You mentioned the systemic nature of discrimination. Can you tell us more?

Vicki Schultz, a professor at Yale University School of Law, shows in her studies that sexual harassment is often not simply the result of an individual relationship. It can be, in some occupational sectors, an instrument of domination at work that increases the gender wage gap and opportunities for promotion of the under-represented sex group. She notes that, as the number of women increases in a service or a professional activity, the incidence of sexual harassment may decrease.
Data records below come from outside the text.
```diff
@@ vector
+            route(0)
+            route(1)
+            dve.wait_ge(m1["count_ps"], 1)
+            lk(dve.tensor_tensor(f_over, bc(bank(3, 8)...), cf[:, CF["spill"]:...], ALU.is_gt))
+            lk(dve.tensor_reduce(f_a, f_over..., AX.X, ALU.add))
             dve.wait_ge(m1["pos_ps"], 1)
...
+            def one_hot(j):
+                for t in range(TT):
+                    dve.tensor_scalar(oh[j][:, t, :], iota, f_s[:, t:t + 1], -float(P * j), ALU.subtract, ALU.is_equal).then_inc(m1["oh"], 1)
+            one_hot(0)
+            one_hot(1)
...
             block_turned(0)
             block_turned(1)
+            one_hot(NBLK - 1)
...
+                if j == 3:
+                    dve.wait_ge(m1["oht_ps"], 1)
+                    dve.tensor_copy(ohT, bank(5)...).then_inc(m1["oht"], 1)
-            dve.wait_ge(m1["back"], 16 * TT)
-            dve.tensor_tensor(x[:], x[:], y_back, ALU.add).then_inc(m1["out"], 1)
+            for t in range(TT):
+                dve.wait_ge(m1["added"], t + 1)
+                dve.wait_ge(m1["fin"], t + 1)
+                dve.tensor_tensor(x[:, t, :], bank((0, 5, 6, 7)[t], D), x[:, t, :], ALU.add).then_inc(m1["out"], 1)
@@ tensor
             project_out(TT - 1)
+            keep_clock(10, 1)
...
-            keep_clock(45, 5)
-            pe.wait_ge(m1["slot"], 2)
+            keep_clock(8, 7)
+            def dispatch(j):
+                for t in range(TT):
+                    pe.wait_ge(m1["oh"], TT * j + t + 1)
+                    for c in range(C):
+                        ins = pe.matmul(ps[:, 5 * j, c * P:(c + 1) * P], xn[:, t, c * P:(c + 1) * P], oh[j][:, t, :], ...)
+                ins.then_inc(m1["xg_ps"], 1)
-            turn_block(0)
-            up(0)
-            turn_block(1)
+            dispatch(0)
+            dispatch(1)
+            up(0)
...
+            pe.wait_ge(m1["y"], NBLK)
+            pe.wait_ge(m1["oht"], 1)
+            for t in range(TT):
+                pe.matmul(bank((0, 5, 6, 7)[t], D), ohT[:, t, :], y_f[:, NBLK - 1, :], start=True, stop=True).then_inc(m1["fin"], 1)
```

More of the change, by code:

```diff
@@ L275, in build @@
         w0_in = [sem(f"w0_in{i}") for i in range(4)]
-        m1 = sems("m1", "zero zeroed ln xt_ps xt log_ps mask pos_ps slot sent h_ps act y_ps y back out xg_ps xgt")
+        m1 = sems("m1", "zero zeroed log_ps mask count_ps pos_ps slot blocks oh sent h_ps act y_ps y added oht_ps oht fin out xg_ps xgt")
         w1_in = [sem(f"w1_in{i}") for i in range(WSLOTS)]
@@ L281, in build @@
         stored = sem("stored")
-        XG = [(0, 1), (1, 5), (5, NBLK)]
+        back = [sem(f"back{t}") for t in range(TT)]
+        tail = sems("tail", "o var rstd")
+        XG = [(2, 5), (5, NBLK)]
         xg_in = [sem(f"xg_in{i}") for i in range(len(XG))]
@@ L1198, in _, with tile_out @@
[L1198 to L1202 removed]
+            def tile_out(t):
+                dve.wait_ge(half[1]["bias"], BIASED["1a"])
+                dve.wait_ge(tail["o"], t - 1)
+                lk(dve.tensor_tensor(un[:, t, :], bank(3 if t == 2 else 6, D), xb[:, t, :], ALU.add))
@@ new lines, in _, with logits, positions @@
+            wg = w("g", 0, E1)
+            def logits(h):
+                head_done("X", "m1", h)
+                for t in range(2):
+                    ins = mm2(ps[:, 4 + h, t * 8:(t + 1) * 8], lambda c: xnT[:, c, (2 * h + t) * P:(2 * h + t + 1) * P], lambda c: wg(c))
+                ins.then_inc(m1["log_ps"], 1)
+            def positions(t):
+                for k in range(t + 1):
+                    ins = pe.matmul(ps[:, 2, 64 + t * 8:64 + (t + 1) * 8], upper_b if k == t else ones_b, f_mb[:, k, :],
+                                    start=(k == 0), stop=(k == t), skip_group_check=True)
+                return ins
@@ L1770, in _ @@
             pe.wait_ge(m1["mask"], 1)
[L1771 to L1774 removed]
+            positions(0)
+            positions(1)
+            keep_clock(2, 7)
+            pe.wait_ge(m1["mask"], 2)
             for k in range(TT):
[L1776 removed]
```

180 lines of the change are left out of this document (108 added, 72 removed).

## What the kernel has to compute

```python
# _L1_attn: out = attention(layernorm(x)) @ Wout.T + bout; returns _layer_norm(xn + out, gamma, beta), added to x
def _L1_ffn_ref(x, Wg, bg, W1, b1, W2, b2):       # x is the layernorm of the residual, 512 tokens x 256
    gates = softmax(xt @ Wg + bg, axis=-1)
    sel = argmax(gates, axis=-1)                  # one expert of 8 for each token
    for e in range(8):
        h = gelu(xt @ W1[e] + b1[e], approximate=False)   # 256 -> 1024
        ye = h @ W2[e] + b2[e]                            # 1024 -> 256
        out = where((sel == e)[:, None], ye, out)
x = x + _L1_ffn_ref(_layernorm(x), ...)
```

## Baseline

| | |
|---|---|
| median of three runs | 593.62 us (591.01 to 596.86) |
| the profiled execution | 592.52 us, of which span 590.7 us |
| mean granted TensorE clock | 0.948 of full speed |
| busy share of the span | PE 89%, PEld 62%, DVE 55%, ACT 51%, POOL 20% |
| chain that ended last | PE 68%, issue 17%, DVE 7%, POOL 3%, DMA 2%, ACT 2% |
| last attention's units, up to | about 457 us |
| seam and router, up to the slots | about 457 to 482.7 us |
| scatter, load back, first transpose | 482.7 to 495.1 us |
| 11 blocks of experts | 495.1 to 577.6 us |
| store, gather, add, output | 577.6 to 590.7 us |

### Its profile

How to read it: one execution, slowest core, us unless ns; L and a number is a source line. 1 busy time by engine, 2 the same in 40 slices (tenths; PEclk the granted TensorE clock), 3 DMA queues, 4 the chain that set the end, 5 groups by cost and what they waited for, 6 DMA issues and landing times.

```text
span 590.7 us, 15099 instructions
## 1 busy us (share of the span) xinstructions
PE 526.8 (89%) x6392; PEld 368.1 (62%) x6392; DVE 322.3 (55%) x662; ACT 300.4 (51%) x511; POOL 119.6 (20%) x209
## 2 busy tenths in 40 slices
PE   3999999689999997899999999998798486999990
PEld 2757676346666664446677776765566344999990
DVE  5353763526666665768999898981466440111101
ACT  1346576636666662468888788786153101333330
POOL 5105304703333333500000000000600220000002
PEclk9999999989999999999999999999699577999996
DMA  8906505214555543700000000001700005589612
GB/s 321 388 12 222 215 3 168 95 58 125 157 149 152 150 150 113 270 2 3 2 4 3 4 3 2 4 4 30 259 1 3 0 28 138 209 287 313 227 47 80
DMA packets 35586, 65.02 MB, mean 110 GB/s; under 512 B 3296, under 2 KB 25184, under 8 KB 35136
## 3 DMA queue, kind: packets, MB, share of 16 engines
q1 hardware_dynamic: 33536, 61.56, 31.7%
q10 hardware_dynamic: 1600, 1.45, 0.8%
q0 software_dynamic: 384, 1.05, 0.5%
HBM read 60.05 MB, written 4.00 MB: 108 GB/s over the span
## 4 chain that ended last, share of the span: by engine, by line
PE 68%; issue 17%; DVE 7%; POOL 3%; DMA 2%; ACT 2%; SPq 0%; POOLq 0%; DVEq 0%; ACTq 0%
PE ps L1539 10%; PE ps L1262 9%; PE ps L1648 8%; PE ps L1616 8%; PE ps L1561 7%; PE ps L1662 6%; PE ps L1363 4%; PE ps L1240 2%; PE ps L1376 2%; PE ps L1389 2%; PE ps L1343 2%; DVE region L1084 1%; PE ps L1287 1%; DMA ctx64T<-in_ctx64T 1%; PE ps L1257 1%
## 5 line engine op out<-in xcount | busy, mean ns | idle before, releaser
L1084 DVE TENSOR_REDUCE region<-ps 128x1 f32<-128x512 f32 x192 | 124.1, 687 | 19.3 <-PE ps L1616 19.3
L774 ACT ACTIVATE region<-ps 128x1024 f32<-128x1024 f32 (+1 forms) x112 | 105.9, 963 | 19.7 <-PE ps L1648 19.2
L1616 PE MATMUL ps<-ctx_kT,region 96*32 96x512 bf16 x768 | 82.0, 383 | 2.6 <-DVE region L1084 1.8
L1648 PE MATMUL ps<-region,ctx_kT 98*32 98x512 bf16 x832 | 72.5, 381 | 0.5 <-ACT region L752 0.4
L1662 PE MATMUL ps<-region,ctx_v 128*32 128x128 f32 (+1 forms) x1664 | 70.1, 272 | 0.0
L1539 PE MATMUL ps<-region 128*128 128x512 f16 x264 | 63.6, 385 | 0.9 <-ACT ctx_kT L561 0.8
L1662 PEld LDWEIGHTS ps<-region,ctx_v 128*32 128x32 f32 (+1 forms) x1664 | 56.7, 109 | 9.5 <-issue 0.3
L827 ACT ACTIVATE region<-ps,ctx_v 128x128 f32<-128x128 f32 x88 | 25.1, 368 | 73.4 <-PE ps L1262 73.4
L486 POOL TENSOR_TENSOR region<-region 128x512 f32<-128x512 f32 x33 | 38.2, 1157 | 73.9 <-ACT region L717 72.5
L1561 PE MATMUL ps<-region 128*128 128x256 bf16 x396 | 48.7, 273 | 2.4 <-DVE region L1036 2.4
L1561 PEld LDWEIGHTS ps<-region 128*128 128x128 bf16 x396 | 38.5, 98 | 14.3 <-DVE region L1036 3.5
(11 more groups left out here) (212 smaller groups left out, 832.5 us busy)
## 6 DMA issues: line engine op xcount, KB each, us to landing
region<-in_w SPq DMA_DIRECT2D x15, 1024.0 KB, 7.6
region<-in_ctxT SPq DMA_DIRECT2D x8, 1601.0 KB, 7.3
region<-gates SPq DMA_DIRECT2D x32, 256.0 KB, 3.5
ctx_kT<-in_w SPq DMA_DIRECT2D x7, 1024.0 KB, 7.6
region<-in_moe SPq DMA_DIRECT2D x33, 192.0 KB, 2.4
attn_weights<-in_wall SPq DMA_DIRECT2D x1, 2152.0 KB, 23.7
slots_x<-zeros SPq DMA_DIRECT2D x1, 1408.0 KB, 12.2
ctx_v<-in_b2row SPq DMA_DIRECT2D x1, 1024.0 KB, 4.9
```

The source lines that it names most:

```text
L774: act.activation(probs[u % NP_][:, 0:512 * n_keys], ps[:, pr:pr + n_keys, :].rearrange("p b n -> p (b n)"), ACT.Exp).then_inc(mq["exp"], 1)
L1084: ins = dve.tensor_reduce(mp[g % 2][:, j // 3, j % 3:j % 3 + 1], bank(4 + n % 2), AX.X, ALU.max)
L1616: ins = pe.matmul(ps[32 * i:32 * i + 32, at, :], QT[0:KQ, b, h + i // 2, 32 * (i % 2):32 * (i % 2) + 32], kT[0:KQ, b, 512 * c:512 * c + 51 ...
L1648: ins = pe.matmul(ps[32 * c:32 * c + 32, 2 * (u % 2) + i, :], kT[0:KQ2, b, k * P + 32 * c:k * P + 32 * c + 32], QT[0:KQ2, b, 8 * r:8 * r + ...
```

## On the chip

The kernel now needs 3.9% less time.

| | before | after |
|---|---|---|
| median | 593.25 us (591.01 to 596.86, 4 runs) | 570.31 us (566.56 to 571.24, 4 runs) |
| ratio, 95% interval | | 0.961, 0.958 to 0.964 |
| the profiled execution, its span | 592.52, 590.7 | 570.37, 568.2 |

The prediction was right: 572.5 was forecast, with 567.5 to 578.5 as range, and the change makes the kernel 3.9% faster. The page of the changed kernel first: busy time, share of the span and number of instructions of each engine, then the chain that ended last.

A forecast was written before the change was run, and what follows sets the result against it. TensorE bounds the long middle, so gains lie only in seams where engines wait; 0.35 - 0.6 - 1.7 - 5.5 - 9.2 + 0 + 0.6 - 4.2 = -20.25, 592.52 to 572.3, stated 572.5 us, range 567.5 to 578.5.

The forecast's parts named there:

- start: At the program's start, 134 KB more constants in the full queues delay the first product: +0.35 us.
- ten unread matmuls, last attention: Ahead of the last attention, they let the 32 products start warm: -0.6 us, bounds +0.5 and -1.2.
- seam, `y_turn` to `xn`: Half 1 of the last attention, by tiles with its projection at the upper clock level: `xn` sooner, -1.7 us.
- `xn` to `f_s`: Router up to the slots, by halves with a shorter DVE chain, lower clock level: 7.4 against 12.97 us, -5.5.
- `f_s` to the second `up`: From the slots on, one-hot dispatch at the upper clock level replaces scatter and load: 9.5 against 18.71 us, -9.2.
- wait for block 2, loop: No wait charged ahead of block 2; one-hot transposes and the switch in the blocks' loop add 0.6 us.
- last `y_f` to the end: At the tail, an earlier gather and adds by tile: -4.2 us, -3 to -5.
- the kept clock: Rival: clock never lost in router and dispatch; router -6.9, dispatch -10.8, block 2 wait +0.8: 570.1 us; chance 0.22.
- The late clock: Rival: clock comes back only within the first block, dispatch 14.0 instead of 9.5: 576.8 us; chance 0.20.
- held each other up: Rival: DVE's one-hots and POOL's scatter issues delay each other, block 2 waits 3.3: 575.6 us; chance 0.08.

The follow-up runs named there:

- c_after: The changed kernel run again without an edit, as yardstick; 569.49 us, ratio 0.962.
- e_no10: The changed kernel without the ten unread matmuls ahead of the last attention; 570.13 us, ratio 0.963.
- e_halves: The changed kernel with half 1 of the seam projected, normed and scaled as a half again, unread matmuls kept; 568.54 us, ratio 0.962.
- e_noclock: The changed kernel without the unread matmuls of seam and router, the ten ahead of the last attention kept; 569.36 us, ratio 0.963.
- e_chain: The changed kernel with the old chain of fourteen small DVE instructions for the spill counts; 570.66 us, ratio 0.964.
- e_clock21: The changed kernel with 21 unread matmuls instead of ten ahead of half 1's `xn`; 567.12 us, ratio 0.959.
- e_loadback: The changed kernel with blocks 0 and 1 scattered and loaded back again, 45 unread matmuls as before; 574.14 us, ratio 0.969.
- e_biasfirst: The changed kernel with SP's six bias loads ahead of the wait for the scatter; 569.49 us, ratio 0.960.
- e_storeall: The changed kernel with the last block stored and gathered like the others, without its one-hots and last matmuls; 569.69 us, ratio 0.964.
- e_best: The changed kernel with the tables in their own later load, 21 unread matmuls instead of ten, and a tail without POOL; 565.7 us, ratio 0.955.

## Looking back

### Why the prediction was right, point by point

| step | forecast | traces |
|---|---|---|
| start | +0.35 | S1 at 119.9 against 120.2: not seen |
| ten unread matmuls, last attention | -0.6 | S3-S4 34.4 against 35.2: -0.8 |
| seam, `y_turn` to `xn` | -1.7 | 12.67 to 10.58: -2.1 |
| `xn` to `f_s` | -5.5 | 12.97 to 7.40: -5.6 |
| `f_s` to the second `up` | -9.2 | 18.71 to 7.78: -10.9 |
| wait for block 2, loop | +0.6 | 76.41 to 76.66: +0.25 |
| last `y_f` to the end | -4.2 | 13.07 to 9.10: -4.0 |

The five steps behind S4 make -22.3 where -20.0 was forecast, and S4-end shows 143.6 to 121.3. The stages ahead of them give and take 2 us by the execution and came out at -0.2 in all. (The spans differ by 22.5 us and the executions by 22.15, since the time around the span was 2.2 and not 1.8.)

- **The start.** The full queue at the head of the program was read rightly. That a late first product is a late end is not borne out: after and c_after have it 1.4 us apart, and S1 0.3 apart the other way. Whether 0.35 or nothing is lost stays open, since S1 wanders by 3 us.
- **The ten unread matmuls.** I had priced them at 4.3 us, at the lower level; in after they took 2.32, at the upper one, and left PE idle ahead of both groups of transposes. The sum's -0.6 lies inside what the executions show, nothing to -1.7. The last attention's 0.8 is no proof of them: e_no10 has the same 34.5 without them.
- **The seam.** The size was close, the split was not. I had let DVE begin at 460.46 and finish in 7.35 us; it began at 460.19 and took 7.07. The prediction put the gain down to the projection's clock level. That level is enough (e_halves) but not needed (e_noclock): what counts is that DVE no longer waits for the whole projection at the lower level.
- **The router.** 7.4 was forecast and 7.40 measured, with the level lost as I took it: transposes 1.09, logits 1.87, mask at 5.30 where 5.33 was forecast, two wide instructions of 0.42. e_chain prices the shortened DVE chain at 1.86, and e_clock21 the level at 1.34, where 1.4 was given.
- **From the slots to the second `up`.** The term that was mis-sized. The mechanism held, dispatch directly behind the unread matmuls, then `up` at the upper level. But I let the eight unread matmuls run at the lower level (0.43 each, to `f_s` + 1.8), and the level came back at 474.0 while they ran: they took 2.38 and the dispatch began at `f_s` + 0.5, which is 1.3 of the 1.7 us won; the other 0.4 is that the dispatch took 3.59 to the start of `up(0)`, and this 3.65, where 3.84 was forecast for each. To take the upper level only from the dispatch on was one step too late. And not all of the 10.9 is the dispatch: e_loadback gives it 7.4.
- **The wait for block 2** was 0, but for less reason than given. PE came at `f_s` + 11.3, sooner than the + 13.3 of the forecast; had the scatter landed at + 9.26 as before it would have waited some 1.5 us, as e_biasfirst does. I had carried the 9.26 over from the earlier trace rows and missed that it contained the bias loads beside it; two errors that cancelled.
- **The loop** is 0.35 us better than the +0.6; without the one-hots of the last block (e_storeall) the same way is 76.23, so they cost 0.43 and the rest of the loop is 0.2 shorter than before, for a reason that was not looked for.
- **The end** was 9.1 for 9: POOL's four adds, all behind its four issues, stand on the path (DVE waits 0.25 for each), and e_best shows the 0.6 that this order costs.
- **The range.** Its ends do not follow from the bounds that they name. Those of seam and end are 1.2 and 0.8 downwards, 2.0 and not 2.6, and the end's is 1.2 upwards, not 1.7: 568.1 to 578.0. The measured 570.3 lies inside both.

Sometimes the phenomenon of sexist behaviour can be part of the corporate culture.

In that respect, it should be understood that sexual harassment, seen as discrimination, often signals an organisation’s atmosphere where there may exist, for example, a gender-based employment segregation and sometimes a glass ceiling maintained in part because of practices of sexual harassment in the sense of “repeatedly imposing on a person comments or behaviour with a sexual or sexist connotation which either undermines his/her dignity because of their degrading or humiliating character, or creates against him/her an intimidating, hostile or offensive situation” (article L 1153-1 of the French Labour Code).

Can organisations prevent sexual harassment and gender-based violence?

Yes. Organisations have an obligation to prevent sexual harassment, discrimination, and gender-based violence. As an employer, they have an obligation of safety towards their employees. Since the law of August 8, 2016, in addition to violence, sexist acts are part of the risks that employers must take into account when planning preventive measures to  thwart occupational risks (article 4121-2 of the Labour Code). This concretely means that the inaction of any organisation, whatever its nature, in the face of rumours or anonymous letters is reprehensible. Any act of retaliation in the face of a denunciation is a fortiori prohibited. Actions should be implemented to raise awareness and train employees on this issue. Also a whistleblowing or complaint mechanism should be in place in the event of verbal or non-verbal sexist practices. The intervention of an external body is advisable. Prevention is simply the best guarantee to ensure a healthy training or work environment. Any internal investigation following a complaint must ensure both the safety of the victim and due process rights for the alleged perpetrator.

What about universities?

In France, already in 2018, the Minister of Higher Education and the Secretary of State in charge of Equality between Women and Men launched an awareness raising campaign on sexual and gender-based violence in higher education. The idea was to create, within each university, a monitoring unit allowing all victims, all survivors, to be supported.

Other countries, particularly in Latin America, have taken the opportunity to produce spaces for dialogue in universities on these issues. These spaces are built in-house, outside of human resources and management services, with researchers who work on feminist issues and who have participated in the development of internal standards.